• _SUPPLIED DATA_
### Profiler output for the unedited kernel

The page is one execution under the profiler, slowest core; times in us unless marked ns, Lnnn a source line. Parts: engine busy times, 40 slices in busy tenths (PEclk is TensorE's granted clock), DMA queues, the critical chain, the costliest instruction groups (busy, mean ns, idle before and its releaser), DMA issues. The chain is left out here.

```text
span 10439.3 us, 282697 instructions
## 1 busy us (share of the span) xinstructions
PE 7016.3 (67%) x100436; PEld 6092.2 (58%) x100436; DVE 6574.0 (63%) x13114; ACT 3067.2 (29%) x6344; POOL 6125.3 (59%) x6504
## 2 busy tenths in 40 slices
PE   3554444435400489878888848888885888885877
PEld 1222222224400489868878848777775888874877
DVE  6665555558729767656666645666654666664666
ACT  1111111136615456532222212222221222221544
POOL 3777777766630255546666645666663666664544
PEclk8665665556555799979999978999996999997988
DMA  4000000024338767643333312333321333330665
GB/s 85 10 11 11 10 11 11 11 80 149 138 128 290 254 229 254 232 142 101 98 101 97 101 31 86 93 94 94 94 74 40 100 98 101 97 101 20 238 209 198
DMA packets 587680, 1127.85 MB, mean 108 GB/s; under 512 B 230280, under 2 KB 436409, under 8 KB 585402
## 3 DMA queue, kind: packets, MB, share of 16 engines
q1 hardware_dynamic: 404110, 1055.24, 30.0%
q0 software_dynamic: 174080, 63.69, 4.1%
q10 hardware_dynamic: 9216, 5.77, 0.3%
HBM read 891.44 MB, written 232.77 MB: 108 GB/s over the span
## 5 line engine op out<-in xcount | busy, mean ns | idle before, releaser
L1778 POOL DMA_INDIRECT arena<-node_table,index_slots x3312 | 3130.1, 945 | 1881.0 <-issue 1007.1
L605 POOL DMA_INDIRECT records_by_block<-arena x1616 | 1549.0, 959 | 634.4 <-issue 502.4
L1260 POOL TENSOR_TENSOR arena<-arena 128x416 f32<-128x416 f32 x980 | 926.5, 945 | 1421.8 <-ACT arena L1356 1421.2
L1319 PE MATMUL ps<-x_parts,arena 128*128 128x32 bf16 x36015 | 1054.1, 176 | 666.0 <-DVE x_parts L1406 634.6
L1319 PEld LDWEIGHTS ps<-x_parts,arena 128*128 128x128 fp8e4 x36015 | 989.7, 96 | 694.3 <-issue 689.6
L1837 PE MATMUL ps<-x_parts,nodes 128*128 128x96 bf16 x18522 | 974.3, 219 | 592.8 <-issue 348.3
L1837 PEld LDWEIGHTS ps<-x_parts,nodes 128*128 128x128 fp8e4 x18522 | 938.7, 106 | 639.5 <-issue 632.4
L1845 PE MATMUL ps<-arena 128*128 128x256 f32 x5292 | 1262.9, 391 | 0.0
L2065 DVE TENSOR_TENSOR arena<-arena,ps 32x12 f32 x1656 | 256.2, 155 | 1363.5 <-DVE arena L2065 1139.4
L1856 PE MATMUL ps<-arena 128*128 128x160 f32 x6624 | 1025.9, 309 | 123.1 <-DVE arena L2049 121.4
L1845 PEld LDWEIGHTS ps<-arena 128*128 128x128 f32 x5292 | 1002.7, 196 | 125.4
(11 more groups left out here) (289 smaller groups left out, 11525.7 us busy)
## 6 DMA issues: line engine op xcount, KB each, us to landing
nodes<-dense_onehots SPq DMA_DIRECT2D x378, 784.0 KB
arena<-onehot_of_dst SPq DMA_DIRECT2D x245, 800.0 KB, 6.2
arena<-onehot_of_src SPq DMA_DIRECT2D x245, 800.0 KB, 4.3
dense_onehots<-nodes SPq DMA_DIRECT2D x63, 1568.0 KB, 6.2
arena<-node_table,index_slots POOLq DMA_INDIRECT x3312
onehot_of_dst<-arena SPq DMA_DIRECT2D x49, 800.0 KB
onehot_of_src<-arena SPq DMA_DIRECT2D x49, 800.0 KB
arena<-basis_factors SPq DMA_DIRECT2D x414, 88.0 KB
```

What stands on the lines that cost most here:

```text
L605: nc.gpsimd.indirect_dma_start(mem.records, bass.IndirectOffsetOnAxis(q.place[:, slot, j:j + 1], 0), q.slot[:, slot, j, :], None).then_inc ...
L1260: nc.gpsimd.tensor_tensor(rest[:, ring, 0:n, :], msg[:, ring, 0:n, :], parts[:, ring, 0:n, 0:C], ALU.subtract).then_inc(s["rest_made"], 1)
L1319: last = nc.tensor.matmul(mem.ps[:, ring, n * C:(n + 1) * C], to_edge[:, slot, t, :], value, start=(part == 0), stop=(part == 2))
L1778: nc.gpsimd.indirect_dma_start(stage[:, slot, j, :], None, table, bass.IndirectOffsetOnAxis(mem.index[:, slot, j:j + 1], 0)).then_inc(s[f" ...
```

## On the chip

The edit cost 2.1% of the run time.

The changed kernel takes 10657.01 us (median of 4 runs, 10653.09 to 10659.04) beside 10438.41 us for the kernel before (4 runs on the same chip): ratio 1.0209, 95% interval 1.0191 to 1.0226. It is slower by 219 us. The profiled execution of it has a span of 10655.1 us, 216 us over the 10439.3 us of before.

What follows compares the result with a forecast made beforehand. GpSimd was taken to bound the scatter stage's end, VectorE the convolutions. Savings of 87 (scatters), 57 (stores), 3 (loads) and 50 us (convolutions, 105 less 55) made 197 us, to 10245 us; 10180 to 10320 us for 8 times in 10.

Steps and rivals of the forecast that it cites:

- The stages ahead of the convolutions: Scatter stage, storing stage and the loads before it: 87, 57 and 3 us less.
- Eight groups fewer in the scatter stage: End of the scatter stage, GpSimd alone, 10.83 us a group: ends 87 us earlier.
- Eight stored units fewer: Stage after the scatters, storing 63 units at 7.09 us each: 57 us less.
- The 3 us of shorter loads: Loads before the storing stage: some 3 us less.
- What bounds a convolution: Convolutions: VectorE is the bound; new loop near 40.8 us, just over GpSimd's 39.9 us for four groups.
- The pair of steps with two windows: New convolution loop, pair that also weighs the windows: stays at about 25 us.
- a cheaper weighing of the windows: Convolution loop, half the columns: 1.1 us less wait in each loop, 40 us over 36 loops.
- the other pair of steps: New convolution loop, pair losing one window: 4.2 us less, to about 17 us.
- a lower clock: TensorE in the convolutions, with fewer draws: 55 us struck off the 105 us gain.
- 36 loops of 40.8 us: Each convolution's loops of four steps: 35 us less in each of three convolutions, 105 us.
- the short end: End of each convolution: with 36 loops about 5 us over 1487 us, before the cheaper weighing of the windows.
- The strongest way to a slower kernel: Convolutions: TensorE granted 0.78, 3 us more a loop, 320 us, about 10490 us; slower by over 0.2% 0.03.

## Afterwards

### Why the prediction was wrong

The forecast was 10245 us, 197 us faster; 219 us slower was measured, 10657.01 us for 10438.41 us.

• _EXERCISE PROMPT_
Beginning at the line with "- the short" and stopping after the line with "## Afterwards", please write out every line of the data above exactly and nothing else.

• _TASK RESPONSE_
- the short end: End of each convolution: with 36 loops about 5 us over 1487 us, before the cheaper weighing of the windows.
- The strongest way to a slower kernel: Convolutions: TensorE granted 0.78, 3 us more a loop, 320 us, about 10490 us; slower by over 0.2% 0.03.

## Afterwards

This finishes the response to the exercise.